▶ [Your instructions]:
From the records below, work out how many lines carry the string "MAGIC". Leave out everything but the number.

▶ [Data]:
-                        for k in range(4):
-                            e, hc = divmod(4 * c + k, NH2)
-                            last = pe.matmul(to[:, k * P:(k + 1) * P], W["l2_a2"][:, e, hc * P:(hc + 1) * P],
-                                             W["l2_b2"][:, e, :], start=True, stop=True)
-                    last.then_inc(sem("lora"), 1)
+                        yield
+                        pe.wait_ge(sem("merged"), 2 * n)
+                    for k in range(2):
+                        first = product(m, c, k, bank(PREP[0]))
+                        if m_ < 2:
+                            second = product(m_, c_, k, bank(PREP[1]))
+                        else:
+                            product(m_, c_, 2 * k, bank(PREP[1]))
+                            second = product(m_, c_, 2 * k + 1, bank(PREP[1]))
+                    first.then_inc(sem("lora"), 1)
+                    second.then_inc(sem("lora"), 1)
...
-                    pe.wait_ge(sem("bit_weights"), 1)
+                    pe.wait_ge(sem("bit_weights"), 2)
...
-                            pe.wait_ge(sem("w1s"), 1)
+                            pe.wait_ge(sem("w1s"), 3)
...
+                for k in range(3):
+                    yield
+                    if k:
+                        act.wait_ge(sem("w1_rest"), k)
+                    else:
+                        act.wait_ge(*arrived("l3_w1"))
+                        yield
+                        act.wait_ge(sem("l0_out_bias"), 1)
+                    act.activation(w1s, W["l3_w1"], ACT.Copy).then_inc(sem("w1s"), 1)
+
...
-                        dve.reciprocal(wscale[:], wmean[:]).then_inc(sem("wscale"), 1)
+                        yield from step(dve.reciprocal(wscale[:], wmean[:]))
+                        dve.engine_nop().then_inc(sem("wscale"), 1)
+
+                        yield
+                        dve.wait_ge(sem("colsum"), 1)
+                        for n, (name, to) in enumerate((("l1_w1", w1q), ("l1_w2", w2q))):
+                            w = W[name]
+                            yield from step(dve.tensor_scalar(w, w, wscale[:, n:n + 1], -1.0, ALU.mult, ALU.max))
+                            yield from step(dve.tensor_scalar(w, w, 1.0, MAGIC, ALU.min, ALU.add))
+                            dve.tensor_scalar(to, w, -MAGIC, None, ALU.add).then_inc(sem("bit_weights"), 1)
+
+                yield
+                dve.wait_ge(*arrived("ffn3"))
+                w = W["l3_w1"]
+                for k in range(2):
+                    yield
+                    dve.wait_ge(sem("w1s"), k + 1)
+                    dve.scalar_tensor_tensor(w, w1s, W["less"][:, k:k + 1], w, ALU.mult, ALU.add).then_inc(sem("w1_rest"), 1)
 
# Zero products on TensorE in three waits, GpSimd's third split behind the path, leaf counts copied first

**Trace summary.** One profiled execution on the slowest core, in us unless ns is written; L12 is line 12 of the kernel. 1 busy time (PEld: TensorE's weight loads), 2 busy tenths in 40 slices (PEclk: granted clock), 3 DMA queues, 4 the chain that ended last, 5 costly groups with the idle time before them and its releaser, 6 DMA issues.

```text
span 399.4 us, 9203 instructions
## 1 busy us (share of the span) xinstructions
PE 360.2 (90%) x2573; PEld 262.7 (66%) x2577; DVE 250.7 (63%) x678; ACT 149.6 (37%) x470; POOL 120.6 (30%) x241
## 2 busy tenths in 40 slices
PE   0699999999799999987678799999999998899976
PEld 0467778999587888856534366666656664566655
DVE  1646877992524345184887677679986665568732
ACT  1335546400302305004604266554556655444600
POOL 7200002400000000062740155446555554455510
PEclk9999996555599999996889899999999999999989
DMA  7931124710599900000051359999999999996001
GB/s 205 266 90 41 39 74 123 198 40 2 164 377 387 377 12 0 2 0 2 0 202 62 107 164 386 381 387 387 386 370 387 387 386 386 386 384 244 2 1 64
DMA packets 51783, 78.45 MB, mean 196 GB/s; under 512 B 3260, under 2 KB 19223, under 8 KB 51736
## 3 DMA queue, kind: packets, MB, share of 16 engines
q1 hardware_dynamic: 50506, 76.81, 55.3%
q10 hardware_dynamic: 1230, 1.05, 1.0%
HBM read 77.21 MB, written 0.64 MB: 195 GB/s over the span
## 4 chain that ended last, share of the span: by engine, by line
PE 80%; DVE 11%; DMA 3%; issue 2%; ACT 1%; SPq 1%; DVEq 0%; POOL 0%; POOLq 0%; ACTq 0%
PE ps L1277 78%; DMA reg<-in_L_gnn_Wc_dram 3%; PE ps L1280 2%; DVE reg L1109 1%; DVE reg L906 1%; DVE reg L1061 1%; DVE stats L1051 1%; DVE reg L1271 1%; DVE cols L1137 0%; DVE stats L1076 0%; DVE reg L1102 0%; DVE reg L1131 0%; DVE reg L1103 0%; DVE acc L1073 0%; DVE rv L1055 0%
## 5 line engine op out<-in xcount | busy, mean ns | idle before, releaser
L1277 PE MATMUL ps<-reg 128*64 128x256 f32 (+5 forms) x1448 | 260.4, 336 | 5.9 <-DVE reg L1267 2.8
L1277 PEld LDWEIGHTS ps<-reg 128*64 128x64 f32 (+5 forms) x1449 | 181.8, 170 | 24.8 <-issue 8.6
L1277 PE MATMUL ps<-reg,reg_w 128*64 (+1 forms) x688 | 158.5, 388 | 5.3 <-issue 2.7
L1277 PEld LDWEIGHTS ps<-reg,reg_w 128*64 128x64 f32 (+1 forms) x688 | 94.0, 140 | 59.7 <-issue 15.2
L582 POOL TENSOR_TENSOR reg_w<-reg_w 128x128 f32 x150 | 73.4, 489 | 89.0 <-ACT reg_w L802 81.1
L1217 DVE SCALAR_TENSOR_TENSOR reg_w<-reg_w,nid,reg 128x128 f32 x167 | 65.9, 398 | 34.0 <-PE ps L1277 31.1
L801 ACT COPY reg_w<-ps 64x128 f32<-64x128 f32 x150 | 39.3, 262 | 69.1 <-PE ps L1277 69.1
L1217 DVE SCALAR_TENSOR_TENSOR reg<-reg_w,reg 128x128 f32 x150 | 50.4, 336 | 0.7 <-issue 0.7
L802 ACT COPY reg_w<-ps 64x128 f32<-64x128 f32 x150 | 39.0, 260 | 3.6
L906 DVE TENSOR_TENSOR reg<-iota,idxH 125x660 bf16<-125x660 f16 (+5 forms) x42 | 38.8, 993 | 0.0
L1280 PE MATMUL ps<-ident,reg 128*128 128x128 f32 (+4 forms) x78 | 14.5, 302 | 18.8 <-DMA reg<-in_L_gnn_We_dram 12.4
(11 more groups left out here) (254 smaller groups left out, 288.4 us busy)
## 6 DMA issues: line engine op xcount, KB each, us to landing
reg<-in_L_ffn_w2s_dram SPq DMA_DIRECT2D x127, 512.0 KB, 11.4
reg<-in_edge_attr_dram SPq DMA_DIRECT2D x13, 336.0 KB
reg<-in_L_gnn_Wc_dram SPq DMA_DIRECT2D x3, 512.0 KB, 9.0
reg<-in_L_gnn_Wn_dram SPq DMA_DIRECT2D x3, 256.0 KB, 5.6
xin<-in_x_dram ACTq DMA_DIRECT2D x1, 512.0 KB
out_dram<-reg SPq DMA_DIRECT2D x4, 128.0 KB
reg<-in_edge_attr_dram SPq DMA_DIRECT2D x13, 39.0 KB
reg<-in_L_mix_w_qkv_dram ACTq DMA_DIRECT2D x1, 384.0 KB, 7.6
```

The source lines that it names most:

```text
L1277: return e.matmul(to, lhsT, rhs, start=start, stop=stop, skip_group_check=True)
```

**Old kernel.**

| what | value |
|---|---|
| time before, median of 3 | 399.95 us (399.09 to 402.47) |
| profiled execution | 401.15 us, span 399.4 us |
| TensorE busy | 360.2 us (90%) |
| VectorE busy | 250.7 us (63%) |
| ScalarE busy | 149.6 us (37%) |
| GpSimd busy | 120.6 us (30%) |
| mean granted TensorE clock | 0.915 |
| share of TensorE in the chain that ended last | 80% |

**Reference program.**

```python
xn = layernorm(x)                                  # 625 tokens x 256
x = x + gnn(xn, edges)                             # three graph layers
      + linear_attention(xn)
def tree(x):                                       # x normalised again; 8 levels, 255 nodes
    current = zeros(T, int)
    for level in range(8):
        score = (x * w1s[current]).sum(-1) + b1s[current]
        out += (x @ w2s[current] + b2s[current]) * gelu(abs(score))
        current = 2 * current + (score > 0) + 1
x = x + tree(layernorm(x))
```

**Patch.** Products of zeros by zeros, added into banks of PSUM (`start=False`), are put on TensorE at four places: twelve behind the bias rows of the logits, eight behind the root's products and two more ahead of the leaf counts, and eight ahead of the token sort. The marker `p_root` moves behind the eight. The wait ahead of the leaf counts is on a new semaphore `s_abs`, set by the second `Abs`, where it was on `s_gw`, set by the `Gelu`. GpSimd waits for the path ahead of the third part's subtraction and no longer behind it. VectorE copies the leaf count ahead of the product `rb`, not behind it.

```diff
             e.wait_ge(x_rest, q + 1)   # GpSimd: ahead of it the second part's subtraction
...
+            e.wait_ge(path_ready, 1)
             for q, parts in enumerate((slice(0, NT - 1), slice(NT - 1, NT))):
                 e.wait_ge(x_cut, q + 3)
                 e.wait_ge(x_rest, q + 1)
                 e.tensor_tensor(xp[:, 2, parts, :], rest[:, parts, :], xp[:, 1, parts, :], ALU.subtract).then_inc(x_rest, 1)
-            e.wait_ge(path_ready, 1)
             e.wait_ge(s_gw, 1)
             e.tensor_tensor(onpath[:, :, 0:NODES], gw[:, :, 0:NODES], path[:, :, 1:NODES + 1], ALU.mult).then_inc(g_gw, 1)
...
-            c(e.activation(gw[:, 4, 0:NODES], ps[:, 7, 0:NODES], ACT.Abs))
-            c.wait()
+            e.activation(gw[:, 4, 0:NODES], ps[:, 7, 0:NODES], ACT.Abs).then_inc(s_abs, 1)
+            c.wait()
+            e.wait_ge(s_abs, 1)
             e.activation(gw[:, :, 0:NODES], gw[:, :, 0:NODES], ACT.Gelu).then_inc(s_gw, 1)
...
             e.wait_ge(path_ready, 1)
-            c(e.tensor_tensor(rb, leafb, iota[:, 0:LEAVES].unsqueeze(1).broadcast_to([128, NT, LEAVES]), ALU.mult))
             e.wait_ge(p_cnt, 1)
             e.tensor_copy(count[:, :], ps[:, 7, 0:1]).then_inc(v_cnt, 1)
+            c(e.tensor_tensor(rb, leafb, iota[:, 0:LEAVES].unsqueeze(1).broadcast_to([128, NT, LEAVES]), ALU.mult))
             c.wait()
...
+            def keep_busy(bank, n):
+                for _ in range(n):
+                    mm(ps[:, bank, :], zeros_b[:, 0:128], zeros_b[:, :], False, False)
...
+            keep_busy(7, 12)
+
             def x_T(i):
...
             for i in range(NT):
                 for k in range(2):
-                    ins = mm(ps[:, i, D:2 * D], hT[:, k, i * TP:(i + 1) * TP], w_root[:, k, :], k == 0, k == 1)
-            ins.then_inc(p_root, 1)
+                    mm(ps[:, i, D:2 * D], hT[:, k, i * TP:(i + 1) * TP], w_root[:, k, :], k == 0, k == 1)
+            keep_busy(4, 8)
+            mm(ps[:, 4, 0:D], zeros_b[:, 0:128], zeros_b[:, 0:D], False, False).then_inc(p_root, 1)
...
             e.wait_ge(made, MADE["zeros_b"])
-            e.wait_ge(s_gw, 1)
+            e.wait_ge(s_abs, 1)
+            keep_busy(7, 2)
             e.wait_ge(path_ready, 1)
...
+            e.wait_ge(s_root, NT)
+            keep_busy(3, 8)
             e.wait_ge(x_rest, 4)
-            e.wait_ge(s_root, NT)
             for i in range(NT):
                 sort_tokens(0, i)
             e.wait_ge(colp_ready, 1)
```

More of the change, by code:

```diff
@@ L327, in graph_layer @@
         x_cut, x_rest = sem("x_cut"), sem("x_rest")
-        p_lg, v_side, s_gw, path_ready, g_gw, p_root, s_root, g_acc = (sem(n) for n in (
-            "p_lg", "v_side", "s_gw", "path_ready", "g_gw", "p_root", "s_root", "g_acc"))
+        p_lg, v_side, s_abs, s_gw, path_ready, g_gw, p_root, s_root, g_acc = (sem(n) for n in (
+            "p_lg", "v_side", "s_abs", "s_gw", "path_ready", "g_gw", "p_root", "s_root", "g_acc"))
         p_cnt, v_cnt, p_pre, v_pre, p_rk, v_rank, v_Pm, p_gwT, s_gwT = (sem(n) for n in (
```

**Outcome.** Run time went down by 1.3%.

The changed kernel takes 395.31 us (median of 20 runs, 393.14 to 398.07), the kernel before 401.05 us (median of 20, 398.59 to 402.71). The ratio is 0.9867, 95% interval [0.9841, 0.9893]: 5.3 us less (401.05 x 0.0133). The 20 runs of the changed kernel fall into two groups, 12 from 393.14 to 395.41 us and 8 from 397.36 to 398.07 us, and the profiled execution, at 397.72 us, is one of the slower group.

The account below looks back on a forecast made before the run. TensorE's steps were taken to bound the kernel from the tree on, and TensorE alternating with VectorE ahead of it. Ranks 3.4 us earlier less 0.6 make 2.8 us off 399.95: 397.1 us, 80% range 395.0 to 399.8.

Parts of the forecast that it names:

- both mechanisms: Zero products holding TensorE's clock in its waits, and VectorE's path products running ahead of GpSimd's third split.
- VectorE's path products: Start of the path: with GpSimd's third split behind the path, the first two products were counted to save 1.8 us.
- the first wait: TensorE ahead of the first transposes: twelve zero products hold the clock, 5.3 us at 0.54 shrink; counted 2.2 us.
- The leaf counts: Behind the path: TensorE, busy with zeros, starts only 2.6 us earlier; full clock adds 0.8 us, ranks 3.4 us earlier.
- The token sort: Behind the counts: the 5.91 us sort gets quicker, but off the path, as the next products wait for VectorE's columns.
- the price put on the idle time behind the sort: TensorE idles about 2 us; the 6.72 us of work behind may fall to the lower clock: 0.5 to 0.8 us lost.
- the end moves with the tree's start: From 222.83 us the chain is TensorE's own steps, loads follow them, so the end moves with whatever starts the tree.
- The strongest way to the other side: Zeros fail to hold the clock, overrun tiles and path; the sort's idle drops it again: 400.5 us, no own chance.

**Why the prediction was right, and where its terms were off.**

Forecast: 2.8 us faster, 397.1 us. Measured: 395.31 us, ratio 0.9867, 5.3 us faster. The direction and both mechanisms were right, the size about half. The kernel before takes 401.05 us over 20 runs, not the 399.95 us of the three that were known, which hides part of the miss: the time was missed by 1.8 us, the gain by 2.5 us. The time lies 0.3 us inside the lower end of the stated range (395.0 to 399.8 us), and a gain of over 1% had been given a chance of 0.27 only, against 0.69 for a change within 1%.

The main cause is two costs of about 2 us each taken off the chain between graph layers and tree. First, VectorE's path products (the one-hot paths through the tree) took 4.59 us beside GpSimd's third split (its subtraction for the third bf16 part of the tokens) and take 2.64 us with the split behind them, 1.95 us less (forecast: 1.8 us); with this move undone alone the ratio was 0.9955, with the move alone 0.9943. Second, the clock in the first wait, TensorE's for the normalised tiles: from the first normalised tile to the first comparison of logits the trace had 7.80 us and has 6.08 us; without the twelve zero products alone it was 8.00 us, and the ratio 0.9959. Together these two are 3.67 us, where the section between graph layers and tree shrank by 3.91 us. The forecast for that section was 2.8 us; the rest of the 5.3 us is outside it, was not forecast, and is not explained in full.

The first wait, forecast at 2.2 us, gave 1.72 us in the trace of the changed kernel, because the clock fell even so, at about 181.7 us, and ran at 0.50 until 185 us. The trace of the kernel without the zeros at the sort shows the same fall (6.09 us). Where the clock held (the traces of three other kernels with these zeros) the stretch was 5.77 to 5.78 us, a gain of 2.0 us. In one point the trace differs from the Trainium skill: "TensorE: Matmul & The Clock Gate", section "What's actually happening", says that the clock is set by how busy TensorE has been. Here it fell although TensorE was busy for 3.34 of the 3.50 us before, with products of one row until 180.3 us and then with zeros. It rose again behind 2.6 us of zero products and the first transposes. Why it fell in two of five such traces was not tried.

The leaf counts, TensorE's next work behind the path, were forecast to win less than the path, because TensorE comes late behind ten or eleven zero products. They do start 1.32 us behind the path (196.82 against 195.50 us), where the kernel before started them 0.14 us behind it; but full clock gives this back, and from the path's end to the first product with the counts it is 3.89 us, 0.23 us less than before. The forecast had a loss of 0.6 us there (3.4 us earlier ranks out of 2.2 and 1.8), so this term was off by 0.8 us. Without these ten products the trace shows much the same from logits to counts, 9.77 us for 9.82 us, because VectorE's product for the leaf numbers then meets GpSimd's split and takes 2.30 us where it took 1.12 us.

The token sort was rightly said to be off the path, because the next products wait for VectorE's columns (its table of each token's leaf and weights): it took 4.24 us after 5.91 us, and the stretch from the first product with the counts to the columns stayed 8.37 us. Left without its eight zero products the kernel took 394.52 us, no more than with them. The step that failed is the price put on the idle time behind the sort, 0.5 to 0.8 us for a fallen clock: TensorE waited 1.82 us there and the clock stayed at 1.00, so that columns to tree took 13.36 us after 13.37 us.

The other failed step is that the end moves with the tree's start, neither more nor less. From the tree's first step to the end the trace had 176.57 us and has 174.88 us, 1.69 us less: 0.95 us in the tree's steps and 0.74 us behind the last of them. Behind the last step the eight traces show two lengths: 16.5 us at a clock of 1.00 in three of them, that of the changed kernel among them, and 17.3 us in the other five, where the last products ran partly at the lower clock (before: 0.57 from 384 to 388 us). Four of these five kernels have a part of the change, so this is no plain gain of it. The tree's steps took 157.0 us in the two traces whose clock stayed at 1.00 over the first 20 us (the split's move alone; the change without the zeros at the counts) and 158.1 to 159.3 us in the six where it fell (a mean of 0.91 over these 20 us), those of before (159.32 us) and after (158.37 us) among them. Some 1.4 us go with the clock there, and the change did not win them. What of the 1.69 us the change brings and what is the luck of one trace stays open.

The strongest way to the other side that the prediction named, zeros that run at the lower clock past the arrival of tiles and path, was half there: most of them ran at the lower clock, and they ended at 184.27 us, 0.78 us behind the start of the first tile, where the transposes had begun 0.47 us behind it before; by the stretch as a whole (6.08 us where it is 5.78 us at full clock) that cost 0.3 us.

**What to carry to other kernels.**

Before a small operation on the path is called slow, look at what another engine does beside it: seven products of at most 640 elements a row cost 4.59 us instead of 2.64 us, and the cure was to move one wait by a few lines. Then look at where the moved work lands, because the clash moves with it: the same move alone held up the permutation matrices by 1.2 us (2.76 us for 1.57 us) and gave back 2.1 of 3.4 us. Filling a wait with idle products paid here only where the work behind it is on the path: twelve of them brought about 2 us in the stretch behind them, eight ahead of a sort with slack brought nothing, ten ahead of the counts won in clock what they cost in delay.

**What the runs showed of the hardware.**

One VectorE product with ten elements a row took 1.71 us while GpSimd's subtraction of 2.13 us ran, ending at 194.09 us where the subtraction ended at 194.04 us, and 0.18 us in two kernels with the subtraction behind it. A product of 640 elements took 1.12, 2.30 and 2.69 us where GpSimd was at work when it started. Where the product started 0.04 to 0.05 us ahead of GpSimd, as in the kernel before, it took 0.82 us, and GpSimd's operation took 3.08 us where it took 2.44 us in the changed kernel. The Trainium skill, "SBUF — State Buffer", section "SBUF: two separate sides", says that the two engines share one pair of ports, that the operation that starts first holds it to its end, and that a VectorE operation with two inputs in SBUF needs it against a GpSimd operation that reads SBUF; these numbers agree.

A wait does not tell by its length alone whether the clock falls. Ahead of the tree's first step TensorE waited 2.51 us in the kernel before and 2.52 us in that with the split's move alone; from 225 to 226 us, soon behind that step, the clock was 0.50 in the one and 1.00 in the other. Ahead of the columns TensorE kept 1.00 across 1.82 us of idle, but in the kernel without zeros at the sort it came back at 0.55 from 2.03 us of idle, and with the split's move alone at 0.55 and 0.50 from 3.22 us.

▶ [Solved exercise]:
2